**Prompt:**
Your answer should be the line containing "dve.wait_ge(rstd_of[6], LAST + g + 1)" and every line after it to the end of the records below, word for word.
━━━━━━━━━━━━━━━━━━━━━━━━━━━━━━
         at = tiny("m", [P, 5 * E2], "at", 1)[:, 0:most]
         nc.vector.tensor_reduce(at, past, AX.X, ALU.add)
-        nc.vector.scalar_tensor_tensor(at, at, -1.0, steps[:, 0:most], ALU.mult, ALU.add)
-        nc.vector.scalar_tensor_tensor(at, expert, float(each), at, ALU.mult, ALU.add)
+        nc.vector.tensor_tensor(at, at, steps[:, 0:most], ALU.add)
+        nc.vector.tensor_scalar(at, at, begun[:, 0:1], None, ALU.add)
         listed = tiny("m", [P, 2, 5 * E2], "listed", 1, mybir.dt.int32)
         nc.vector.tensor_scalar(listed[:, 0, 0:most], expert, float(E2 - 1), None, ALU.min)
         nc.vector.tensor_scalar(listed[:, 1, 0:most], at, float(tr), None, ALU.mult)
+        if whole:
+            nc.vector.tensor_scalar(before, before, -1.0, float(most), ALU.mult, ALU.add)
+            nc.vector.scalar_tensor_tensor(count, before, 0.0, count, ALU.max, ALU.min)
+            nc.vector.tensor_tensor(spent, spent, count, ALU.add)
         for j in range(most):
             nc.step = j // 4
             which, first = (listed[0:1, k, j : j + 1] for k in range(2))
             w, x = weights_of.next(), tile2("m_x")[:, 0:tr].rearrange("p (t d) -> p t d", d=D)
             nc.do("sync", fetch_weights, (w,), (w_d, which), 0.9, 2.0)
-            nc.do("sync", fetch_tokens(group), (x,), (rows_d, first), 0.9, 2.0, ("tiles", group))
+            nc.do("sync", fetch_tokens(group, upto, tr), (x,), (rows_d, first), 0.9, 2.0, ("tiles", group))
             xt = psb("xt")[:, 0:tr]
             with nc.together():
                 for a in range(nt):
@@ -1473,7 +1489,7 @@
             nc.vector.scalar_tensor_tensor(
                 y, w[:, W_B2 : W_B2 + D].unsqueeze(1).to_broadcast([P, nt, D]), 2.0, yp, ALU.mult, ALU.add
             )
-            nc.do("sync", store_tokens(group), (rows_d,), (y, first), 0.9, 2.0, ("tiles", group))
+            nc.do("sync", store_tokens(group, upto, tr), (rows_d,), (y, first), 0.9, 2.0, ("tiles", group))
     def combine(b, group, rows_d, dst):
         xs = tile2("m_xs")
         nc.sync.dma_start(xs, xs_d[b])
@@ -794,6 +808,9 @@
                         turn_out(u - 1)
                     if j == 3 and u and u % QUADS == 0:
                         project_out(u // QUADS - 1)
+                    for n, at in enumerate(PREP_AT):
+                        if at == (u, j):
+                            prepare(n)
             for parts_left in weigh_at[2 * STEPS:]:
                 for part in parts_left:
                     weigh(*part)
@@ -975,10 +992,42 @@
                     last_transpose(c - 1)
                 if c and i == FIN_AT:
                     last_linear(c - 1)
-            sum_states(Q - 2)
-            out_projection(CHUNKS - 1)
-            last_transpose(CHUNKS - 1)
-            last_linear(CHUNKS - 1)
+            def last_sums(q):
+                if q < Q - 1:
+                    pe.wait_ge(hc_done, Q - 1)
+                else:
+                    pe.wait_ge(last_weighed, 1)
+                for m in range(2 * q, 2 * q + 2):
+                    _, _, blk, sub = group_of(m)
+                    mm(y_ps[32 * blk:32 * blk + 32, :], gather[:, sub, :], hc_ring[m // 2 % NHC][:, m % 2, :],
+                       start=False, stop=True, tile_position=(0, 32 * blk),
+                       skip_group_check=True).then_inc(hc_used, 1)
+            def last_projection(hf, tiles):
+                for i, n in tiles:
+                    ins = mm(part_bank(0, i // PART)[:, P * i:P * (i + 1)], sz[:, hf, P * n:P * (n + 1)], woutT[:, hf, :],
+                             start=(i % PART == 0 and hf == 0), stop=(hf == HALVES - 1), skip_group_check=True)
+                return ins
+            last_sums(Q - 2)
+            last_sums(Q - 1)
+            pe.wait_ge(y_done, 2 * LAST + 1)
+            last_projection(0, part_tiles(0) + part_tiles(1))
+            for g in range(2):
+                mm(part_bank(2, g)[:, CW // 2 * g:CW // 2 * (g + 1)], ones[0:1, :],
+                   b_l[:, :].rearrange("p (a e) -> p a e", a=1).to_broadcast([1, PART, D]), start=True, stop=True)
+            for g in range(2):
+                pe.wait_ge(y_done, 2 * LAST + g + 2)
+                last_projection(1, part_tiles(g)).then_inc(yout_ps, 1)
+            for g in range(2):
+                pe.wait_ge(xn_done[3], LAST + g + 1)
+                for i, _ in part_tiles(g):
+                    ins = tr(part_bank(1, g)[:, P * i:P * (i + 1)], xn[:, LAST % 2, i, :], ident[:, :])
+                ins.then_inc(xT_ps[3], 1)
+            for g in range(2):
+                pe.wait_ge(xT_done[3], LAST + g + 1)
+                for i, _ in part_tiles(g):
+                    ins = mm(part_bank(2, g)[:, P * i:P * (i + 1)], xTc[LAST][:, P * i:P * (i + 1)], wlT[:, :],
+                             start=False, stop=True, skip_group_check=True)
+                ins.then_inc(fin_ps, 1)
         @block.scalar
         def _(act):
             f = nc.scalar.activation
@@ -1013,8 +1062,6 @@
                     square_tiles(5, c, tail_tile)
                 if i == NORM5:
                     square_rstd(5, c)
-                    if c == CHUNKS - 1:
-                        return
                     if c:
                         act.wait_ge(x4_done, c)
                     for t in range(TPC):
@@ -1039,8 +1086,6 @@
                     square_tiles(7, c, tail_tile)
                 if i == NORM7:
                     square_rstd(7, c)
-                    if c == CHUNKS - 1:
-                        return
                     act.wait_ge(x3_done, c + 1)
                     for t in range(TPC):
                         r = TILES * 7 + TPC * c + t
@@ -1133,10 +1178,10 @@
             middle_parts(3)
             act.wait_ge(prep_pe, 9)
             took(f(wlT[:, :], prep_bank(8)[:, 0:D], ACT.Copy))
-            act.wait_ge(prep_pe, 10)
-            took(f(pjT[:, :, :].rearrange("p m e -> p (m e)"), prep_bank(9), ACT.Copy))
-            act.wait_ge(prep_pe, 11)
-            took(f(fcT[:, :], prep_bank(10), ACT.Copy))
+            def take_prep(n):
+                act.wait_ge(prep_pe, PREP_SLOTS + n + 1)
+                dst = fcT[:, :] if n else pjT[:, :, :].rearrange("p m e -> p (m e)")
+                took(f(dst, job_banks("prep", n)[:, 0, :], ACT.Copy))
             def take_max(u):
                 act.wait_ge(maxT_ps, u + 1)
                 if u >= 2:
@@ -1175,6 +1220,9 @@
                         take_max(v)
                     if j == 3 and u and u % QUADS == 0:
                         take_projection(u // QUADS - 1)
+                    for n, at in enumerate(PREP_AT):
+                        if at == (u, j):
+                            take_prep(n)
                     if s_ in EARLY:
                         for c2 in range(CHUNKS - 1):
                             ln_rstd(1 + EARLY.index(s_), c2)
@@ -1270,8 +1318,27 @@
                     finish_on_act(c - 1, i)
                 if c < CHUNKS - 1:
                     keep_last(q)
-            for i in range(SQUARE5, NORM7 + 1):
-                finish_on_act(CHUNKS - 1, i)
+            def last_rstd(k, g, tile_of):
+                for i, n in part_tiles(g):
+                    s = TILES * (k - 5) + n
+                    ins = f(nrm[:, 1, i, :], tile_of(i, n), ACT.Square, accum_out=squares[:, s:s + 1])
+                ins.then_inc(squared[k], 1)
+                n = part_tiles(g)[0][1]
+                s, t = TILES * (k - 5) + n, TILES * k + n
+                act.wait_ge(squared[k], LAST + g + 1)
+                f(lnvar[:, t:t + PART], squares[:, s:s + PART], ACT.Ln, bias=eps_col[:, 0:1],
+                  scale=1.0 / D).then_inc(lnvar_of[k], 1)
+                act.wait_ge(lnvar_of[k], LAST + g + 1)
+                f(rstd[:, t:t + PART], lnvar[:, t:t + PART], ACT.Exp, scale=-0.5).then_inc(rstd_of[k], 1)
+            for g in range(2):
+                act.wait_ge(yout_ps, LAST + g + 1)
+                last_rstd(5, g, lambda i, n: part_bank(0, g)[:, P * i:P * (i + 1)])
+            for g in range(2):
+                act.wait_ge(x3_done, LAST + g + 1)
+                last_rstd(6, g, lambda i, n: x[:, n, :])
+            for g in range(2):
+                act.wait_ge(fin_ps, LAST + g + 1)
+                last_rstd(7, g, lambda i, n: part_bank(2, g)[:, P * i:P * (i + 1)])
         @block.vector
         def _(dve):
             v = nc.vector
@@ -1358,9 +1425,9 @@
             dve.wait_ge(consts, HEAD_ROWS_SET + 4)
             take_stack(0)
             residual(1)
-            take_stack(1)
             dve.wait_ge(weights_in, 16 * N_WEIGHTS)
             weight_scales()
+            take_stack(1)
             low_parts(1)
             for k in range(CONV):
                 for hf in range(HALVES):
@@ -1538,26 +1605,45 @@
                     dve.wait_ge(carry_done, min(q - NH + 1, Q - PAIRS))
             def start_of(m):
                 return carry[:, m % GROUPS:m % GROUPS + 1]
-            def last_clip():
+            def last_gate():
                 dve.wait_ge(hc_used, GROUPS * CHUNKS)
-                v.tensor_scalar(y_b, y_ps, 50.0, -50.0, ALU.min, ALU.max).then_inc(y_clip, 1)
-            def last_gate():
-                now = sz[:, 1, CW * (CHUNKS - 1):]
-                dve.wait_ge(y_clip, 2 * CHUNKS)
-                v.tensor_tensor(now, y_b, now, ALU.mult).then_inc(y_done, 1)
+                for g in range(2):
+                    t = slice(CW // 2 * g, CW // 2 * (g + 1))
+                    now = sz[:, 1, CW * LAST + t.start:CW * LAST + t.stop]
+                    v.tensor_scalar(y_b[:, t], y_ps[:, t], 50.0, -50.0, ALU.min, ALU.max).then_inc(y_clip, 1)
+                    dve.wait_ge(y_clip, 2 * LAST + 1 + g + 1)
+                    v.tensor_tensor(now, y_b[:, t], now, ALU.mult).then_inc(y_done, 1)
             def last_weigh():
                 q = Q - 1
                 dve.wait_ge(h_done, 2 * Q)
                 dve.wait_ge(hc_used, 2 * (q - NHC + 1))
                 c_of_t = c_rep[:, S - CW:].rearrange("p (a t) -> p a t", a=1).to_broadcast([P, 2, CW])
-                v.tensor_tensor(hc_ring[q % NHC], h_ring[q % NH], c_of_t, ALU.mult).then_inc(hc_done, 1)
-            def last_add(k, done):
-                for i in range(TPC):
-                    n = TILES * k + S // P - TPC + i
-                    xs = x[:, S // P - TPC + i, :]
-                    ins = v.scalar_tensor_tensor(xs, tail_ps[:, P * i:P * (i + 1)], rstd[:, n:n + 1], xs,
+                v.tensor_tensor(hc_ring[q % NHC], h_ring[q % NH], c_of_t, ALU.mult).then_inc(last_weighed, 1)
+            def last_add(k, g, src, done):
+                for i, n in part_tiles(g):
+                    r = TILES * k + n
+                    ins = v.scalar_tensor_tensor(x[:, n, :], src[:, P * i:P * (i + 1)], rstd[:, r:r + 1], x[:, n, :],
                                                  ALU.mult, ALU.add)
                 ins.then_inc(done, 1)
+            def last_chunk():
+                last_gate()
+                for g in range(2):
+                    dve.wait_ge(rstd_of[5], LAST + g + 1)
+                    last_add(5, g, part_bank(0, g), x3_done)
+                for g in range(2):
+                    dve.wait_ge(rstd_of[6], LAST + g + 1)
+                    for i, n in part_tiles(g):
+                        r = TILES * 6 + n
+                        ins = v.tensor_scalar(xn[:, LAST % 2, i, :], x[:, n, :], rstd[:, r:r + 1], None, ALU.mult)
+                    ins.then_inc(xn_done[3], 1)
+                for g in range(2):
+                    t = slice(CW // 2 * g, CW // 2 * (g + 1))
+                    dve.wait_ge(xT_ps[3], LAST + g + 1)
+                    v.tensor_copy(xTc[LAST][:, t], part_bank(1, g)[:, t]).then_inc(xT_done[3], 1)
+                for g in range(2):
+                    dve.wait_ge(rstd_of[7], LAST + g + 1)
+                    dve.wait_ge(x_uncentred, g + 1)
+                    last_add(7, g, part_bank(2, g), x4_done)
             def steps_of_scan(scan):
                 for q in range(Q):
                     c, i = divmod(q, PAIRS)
━━━━━━━━━━━━━━━━━━━━━━━━━━━━━━
**Output of the task:**
+                    dve.wait_ge(rstd_of[6], LAST + g + 1)
+                    for i, n in part_tiles(g):
+                        r = TILES * 6 + n
+                        ins = v.tensor_scalar(xn[:, LAST % 2, i, :], x[:, n, :], rstd[:, r:r + 1], None, ALU.mult)
+                    ins.then_inc(xn_done[3], 1)
+                for g in range(2):
+                    t = slice(CW // 2 * g, CW // 2 * (g + 1))
+                    dve.wait_ge(xT_ps[3], LAST + g + 1)
+                    v.tensor_copy(xTc[LAST][:, t], part_bank(1, g)[:, t]).then_inc(xT_done[3], 1)
+                for g in range(2):
+                    dve.wait_ge(rstd_of[7], LAST + g + 1)
+                    dve.wait_ge(x_uncentred, g + 1)
+                    last_add(7, g, part_bank(2, g), x4_done)
             def steps_of_scan(scan):
                 for q in range(Q):
                     c, i = divmod(q, PAIRS)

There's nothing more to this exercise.